Заявляюсь в «Арагви». У дверей – очередища. Плебейская харя швейцара самодержавно властвует над ней с привычной безнаказанностью. Подхожу и шепчу ему угрожающе на ухо: «Третий кабинет. К Вадиму». – «Сссию, пожалуйста, минутку… прошу-с…»«Опять “свои”?» – забазлали в очередище. «Свои. Им положено», – пресек швейцар ничтожный бунт.

Плащ я не сдал. «Они к Вадиму», – с неким ужасом сообщил второй швейцар более крупной сошке в засаленном фраке. Тот передал меня с рук на руки холеному метрдотелю, похожему на какого-то нашего знаменитого скрипача. А уж метр подвел меня к двери кабинета. Постучал. «Валяй, валяй, – крикнул генерал, – тут… ха-ха-ха… можно без стука». Я вошел в кабинет. Генерал – он был в штатском – сразу представил меня двум весьма скромным внешне дамочкам. Одна была Василисой, другая Ефросиньей. Я почему-то пропадал от неожиданного смущения и, естественно, вынужден был дерзко самоутвердиться. Вы вовсе, говорю, усаживаясь за стол, не Вася и не Фрося. «Цирк. Что я говорил?» – воскликнул с восторгом генерал. От дамочек соблазнительно потягивало веселой готовностью блядануть, презрев время и пространство, а также учреждением. «Ну кто мы?… Кто мы?…» Я присмотрелся поглубже и ответил, что, скорей всего, одна из них Галя, а другая, с родинкой на щечке которая, Нина. «Колоссально… Своего теперь имеем, товарищи, Мессинга… ха-ха-ха. Только прошу не истязать Серегу всеми этими фокусами. Обед есть обед», – сказал генерал. Дамочки вторично подали мне руки в знак действительного знакомства. Генерал, как я сразу понял по душку общего их настроения, шпарил обеих, но сел я рядом с Ниной. В лице ее была какая-то дурацкая простота и полное наплевательство на науку, то есть черты характера, которых не хватало, на мой взгляд, Коте. Плащ повесил на спинку своего стула.

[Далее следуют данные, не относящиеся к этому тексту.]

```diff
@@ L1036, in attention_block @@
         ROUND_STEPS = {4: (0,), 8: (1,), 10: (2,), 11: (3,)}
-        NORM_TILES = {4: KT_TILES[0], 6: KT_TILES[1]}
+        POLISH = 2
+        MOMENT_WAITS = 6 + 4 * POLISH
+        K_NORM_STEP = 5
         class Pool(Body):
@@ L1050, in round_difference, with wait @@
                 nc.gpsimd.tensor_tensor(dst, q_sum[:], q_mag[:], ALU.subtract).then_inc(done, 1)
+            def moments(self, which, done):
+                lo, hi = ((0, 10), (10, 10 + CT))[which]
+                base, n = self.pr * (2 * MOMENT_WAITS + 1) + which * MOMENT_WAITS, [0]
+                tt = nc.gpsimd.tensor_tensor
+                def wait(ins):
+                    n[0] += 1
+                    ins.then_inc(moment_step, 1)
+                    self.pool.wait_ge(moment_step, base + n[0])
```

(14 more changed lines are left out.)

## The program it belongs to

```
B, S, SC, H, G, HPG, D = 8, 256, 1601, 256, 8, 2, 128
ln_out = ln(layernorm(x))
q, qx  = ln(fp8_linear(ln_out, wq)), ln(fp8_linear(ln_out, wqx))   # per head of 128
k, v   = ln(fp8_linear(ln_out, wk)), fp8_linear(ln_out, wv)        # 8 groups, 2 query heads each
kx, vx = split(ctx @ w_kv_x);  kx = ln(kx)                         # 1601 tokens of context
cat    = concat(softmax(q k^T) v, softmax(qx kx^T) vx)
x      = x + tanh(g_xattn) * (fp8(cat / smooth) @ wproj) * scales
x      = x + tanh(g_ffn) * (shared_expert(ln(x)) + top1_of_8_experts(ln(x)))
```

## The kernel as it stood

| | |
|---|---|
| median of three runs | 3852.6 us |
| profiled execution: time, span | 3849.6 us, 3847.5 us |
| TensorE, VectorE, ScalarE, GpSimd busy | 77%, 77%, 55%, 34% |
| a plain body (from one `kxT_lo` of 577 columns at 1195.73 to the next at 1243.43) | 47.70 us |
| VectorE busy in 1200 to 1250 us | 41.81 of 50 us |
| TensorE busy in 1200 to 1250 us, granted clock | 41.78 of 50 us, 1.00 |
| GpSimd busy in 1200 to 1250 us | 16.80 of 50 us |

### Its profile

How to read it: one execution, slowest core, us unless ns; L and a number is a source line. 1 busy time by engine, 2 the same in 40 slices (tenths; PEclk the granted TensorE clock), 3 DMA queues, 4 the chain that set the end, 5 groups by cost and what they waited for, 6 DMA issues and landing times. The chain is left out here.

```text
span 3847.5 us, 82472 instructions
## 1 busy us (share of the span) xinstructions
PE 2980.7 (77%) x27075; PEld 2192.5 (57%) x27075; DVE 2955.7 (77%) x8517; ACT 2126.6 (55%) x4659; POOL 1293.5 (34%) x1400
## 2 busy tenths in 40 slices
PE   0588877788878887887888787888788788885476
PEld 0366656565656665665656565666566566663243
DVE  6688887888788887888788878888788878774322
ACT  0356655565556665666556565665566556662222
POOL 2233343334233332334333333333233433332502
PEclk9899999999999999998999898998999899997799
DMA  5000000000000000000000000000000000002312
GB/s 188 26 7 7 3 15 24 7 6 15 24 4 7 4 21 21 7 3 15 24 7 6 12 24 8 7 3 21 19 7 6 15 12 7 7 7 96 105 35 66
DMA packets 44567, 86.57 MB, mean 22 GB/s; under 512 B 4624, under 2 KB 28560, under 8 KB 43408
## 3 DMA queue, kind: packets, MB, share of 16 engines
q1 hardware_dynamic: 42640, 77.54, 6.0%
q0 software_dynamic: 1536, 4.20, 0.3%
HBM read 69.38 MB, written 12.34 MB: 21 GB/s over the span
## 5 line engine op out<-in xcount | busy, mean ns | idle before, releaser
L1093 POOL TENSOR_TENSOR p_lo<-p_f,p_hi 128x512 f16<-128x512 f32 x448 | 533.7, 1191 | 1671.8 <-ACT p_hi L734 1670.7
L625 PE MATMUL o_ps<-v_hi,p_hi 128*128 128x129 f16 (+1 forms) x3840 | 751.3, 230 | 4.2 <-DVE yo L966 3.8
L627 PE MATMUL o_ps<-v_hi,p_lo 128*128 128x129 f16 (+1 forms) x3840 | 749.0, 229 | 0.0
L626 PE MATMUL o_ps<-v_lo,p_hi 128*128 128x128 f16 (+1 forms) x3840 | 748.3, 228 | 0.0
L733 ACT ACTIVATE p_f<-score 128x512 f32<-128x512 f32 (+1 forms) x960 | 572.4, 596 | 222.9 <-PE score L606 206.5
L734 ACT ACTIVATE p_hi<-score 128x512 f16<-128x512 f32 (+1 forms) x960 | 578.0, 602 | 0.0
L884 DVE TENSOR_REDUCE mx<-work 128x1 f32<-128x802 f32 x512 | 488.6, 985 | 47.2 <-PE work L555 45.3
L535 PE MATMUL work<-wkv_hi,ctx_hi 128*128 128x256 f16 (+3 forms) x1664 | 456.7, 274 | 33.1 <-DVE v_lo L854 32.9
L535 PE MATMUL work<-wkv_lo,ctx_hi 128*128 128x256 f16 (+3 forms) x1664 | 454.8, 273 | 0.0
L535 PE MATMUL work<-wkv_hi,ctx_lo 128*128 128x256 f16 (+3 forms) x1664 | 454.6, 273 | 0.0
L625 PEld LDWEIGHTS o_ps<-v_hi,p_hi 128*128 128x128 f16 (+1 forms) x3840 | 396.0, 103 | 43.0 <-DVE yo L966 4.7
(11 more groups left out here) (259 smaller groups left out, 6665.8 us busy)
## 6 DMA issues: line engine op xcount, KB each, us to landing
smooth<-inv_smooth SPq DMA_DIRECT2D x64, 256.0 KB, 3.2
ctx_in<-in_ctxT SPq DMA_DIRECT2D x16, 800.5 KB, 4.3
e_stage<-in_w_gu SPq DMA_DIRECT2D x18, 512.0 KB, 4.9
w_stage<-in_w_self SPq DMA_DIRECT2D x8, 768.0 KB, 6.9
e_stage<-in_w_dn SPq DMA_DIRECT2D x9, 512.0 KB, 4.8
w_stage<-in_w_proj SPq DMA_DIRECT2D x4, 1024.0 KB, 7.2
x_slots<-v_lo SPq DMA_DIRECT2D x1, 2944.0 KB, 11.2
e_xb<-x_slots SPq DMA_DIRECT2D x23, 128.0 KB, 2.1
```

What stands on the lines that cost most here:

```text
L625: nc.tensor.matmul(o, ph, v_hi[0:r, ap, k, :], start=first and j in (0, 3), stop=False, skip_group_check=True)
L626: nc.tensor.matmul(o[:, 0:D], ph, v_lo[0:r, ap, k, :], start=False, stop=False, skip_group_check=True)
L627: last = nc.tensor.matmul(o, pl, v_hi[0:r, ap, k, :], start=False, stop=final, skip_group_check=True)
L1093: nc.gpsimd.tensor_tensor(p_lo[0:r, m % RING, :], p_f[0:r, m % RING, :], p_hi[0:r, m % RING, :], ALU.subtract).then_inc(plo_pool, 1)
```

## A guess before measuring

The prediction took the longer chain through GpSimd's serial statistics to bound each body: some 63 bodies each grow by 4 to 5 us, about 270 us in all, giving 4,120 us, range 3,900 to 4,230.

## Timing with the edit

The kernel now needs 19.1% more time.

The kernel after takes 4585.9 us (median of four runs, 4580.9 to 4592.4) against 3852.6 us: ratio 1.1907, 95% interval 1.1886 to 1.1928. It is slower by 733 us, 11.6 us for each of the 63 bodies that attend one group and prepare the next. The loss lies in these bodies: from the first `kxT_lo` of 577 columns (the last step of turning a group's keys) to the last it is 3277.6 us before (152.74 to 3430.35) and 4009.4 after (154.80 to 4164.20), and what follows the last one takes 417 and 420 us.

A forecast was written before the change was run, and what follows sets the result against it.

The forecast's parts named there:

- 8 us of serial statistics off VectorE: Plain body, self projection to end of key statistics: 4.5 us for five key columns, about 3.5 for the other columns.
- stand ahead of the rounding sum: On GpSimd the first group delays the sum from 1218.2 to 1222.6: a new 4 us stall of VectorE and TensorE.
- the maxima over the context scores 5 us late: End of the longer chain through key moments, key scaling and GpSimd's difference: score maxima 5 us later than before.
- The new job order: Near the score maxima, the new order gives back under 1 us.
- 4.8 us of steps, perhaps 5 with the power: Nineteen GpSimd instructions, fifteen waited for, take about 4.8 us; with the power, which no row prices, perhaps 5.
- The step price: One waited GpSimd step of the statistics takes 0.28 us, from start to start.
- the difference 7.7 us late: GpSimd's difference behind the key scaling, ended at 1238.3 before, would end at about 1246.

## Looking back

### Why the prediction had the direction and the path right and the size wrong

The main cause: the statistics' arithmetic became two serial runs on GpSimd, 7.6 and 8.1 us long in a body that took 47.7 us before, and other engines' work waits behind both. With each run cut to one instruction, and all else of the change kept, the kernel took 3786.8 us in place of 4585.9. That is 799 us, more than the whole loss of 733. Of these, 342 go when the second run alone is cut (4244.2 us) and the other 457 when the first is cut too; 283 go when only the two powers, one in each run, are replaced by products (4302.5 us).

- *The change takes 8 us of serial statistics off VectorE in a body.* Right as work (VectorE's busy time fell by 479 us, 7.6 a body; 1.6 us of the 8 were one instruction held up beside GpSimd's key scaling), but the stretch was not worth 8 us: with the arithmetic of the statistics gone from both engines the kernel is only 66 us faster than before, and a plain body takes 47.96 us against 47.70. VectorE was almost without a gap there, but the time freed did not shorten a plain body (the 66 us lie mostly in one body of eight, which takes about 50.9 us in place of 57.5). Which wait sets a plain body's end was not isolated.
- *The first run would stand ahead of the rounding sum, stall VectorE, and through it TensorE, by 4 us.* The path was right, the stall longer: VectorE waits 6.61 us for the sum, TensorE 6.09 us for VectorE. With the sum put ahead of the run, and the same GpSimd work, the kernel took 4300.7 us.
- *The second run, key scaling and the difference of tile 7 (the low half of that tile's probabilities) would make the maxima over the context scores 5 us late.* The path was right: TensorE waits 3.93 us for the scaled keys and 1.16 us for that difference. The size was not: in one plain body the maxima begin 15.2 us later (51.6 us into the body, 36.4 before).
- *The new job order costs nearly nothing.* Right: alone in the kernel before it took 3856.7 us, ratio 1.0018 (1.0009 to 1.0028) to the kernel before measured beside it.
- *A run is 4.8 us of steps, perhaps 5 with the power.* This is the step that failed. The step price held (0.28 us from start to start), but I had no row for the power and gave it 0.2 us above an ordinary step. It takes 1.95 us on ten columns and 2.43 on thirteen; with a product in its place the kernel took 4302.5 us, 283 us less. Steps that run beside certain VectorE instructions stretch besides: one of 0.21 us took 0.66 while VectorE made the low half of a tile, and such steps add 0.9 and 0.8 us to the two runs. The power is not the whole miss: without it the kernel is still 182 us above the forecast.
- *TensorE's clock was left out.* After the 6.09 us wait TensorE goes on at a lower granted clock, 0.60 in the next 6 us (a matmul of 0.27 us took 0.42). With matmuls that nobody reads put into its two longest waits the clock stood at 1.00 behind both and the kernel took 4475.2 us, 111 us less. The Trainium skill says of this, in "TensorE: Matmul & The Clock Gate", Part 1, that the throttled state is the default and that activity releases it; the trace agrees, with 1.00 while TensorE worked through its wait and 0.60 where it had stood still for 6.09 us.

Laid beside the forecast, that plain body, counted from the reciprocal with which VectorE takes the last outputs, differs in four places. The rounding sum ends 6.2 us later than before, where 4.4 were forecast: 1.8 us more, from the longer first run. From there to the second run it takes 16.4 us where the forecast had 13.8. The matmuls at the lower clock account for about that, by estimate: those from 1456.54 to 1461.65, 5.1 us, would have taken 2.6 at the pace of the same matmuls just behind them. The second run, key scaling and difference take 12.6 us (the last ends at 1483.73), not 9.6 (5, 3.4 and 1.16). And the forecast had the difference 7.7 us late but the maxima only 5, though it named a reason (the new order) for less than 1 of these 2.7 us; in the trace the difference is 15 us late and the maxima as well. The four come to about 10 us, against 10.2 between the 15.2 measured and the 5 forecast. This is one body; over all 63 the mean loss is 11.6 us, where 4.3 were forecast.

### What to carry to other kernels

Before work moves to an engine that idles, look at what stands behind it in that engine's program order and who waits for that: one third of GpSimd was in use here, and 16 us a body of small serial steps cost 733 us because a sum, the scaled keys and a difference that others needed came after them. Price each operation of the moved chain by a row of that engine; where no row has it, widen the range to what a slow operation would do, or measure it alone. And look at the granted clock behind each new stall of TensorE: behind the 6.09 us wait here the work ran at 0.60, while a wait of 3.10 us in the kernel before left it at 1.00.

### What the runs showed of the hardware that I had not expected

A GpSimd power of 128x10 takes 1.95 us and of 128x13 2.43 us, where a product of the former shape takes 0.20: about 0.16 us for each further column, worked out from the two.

Внесли закуски и выпивон. Глаза у меня разбежались. В настроении моем преобладали в тот момент жажда опохмелиться, печальная удовлетворенность мужской местью и некоторое самодовольство оттого, что Котя была поставлена мною на место. Несмотря на бурное ночное примирение, чувствовал я также впервые в жизни легкомысленное волнение от тонких духов и телодвижений чужой женщины, интимно повязавшей на шею мою салфетку и премило разнообразившей пустую тарелку лобио, сациви, травками, горячим сырком сулугу-ни и лиловой капусткой…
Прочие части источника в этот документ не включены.